If employees only fill out steps one and five, their withholdings are calculated based on standard deductions and tax rates, with no adjustments. Employees should strive to have 90% or more of their total income taxed if they want to avoid an unpleasant surprise around tax time. Thus, they should fill out the other areas if they:
- Work multiple jobs
- Have passive income (royalties, pensions)
- Are married filing jointly
- Have dependents
- Want an extra withholding for other reasons, such as to ensure a refund
Income Tax Withholding Exemptions
While most, if not all, of your employees will be subject to withholding taxes, there may be times you have an employee who is exempt. In this scenario, you would not withhold income taxes from the employee’s paychecks and would, instead, input $0 for income taxes withheld on their year-end W-2 forms. To be exempt, an employee must meet the following criteria:
- Have owed $0 in income tax for the prior tax year
- Expect to owe $0 in income tax for the current tax year
Usually, this pertains to low-income employees, especially those with a large number of dependents and many personal deductions. If an employee wrongfully claims to be exempt when they aren’t eligible, you (the employer) will not be penalized. As long as you have a current W-4 form on file showing they claimed to be exempt, you will be protected. However, they will end up with a large tax bill plus penalties at tax time.
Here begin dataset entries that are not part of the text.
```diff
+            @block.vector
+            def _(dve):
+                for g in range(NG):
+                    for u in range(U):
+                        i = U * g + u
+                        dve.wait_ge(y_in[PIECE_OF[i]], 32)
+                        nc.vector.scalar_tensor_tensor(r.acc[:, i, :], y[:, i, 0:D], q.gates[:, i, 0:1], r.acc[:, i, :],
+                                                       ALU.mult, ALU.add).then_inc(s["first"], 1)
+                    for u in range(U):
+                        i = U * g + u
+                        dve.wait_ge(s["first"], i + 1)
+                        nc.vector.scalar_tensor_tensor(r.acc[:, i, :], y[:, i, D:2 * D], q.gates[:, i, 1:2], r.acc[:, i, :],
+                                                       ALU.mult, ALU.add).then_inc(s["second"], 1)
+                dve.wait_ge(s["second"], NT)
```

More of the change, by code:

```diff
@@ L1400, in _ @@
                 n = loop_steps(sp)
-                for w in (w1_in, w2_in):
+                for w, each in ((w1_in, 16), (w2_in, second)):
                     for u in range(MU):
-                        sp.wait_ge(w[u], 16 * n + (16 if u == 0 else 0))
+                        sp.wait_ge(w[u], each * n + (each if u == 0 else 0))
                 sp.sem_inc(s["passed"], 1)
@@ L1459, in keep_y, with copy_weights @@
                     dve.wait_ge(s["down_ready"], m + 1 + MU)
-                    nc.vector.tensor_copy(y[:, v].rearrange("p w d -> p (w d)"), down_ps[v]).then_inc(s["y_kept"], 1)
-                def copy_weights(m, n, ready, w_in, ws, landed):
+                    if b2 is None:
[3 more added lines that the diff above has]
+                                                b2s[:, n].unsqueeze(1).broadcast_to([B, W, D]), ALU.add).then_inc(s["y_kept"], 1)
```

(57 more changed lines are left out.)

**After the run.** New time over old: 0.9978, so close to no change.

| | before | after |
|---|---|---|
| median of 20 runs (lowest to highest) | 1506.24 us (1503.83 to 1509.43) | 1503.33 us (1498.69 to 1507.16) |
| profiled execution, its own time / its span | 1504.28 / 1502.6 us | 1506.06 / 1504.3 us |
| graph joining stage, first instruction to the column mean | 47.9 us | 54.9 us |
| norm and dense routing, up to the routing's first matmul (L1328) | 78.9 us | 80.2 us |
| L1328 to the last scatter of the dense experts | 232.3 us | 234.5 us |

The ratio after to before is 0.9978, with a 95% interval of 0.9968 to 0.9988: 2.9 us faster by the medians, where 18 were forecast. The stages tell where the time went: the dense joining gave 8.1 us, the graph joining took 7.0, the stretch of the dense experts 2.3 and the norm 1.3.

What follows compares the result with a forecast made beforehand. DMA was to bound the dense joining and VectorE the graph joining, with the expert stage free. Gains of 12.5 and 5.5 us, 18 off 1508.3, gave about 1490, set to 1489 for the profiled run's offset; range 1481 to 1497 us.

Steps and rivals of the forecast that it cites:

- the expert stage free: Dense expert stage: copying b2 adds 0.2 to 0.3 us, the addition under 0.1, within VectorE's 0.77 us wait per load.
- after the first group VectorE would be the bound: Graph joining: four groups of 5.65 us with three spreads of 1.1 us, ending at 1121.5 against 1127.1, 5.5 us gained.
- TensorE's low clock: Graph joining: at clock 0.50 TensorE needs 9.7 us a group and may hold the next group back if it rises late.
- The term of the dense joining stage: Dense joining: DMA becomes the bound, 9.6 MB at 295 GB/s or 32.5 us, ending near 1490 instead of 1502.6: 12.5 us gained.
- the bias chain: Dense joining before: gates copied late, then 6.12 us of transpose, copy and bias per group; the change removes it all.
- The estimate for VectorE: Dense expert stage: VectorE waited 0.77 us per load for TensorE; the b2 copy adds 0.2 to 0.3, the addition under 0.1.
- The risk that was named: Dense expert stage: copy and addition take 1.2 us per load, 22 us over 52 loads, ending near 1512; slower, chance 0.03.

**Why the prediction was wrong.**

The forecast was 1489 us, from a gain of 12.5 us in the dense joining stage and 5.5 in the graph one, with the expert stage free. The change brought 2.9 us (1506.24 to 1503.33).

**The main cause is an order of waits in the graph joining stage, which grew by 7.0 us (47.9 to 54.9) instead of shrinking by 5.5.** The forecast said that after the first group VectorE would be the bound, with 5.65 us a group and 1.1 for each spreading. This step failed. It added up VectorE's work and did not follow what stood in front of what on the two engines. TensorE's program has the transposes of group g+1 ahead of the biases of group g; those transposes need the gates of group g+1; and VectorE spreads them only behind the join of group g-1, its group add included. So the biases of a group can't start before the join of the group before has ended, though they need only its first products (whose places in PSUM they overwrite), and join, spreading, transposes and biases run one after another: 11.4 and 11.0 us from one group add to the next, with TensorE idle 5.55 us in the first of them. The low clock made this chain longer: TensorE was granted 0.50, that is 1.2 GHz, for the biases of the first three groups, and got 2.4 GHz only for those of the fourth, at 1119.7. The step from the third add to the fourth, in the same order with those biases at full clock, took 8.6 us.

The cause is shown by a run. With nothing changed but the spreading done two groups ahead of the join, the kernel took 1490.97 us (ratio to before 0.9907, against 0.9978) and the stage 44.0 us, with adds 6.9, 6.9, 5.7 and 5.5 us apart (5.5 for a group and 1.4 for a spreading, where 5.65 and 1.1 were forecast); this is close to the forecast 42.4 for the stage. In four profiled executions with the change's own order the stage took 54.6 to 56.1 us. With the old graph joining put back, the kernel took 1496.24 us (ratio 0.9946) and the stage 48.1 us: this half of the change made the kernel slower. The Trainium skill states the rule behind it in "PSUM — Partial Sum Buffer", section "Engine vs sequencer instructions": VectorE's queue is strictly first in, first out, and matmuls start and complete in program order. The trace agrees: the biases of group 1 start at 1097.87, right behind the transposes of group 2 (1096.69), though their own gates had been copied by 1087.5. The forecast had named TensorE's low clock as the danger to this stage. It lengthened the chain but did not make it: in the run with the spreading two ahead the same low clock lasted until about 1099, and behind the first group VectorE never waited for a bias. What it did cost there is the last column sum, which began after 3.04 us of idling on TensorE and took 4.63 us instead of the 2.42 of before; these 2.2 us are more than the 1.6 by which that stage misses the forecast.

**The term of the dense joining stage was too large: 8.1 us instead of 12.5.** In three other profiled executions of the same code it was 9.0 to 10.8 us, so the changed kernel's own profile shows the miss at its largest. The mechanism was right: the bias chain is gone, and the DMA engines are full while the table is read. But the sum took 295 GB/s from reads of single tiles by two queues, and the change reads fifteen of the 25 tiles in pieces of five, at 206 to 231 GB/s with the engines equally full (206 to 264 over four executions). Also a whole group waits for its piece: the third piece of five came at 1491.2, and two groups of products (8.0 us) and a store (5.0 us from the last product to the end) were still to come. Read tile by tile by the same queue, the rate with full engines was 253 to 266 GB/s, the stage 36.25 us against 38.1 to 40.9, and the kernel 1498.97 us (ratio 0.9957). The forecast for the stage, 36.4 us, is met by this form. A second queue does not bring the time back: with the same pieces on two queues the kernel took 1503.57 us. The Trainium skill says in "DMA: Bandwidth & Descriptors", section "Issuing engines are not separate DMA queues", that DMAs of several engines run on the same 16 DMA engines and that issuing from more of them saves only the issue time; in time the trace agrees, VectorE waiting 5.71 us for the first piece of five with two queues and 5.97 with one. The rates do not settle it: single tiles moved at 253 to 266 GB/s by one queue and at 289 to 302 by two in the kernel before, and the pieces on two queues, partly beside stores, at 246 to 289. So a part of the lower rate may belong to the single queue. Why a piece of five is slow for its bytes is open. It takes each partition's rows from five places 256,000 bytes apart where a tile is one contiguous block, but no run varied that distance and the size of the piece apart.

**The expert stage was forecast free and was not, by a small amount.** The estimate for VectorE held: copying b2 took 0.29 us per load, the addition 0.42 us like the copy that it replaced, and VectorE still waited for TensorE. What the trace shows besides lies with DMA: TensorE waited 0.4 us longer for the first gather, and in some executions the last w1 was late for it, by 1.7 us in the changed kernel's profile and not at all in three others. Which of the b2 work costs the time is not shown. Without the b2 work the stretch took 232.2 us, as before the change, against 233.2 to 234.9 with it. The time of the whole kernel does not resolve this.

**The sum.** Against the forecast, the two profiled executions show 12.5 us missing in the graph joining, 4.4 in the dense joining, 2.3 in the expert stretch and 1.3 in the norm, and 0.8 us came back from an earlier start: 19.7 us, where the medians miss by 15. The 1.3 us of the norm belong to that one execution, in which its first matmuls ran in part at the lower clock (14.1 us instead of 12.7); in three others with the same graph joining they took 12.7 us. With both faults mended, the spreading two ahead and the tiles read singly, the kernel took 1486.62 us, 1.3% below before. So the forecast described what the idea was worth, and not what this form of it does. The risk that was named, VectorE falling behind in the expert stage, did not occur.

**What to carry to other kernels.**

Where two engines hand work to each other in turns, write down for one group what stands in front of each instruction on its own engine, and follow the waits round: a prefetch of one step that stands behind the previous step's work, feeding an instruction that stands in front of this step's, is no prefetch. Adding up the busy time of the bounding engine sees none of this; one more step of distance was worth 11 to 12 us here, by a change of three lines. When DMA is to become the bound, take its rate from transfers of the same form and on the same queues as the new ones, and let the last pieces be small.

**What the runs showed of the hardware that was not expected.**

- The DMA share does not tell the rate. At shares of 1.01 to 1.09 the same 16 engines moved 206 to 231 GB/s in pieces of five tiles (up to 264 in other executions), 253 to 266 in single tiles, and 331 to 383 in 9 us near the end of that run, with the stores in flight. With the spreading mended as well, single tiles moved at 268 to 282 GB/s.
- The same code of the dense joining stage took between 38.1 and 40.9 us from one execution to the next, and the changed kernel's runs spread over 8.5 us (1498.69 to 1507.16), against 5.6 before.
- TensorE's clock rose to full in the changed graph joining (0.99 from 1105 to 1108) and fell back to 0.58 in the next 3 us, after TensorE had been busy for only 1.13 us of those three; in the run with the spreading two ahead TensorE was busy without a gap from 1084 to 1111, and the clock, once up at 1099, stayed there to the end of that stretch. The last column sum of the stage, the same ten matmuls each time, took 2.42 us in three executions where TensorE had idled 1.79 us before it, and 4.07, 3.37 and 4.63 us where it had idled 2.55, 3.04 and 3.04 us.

Pay That Is Subject to Withholding Tax
The IRS can tax just about any income your employees earn—even gambling winnings. Employee earnings you’re most likely concerned about are:
- Salary and hourly pay
- Reimbursements and other expense allowances under a non-accountable plan
- Bonuses, commissions, and tips
Withholding Tax vs Estimated Tax
Employers deduct withholding taxes from their wage-earning employees’ paychecks. Any self-employed workers, contractors, partners, and S corporation shareholders who anticipate paying more than $1,000 in taxes when they file should pay estimated taxes on income to avoid a large bill and tax penalties when they file their return.
The IRS offers a tax estimator for determining how much employees will need to pay. Encourage your employees to highlight any huge discrepancies by comparing what is currently being withheld to what the tax estimator shows. For a more accurate assessment, employees should gather information from their most recent pay statements for all sources of income, plus their spouse’s (if applicable), as well as their last tax form. If any adjustments need to be made, they should submit a revised W-4 Form.
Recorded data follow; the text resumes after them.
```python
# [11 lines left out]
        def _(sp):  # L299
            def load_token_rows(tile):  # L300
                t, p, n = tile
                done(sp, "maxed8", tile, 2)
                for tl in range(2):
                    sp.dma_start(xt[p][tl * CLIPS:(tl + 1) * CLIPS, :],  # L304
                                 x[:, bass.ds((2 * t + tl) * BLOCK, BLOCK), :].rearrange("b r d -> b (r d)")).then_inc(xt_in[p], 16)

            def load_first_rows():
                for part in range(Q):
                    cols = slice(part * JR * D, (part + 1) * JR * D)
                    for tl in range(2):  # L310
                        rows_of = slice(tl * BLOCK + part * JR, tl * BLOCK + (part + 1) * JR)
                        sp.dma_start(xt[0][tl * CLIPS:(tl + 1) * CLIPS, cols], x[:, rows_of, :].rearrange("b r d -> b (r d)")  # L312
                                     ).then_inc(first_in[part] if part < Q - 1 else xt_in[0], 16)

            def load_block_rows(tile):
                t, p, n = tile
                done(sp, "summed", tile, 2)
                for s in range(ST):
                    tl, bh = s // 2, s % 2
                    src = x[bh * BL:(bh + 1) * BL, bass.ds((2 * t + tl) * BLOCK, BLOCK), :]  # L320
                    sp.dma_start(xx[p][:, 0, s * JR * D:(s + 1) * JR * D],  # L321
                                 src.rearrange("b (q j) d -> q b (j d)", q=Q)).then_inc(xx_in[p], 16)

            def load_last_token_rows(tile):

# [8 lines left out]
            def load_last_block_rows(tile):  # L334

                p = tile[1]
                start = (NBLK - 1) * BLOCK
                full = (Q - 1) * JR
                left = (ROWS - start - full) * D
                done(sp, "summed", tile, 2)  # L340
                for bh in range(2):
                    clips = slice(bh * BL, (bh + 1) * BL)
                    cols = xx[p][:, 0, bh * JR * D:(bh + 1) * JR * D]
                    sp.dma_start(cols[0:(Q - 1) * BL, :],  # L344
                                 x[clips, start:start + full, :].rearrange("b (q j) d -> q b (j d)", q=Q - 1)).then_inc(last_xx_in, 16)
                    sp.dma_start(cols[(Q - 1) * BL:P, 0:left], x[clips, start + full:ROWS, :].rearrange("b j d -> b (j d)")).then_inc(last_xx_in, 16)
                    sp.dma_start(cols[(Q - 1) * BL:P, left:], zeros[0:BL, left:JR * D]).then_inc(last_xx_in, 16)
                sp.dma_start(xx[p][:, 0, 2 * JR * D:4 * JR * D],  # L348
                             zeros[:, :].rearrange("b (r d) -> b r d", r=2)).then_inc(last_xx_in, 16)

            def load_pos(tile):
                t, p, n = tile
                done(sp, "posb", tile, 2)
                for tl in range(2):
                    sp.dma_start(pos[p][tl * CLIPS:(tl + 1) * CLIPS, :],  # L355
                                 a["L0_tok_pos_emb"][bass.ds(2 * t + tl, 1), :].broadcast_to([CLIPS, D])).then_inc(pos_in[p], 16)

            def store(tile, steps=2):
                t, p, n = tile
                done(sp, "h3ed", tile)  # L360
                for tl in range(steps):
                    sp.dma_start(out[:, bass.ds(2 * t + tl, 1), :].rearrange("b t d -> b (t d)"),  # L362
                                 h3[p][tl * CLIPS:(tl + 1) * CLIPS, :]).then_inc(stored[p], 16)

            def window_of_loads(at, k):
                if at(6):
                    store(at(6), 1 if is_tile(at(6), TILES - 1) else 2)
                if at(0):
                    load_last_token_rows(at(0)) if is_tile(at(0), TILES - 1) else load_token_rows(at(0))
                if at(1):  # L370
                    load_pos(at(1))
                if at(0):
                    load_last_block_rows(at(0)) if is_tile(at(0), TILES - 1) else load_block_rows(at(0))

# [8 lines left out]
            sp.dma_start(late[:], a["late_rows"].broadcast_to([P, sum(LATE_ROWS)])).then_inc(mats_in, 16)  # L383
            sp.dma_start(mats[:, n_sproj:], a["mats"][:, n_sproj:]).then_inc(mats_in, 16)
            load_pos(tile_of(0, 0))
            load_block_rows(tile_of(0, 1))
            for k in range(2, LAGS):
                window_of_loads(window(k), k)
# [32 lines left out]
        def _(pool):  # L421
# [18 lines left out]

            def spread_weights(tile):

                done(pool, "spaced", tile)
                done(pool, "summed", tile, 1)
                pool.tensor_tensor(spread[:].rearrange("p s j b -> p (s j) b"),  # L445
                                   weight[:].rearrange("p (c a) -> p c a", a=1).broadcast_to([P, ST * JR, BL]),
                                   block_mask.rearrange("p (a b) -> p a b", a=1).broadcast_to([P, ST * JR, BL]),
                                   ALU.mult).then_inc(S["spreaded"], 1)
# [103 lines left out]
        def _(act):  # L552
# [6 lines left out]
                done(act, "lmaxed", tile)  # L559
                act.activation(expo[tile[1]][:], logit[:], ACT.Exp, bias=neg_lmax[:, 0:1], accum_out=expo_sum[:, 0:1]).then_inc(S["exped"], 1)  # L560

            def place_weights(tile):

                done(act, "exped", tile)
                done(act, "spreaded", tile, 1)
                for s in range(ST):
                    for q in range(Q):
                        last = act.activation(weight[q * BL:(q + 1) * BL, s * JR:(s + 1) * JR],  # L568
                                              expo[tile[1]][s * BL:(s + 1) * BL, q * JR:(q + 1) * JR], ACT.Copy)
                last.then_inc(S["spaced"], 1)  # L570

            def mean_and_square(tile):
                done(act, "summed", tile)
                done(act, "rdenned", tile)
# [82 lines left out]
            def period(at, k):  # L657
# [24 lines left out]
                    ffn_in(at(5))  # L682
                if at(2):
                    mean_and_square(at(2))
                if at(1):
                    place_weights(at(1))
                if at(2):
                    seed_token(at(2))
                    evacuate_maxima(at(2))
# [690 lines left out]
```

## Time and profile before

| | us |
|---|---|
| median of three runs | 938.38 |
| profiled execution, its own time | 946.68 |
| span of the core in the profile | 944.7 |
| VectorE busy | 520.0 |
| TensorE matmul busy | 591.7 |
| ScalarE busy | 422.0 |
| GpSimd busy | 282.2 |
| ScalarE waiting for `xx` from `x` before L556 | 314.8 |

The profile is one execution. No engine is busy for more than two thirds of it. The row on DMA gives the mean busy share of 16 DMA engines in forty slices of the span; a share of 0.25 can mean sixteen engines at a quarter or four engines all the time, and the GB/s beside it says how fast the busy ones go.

How and When to Update Withholding Tax Details
Employees should be encouraged to change their withholdings when something alters their income status and, therefore, the amount of income tax that you, the employer, withhold. At that time, the employee should fill out a new W-4 form. Here are the most common instances in which employees should update their W-4 forms:
- Lifestyle changes like marriage, divorce, a new child, or a home purchase
- Job changes like getting a second job or retiring
- Filing for Chapter 11 bankruptcy
- A large change in itemized deductions like medical expenses, interest expenses, charitable contributions, or education
Withholding employee taxes keeps your business on the right side of the law, ensures you can pay your employer taxes, and keeps employees from having to pay a large lump sum come April 15th. You need to pay withholdings for federal income taxes and state or local taxes, depending on where your business and employees are located. Payroll services usually determine the correct withholding amounts for you, but if not, the guidelines above will get you started.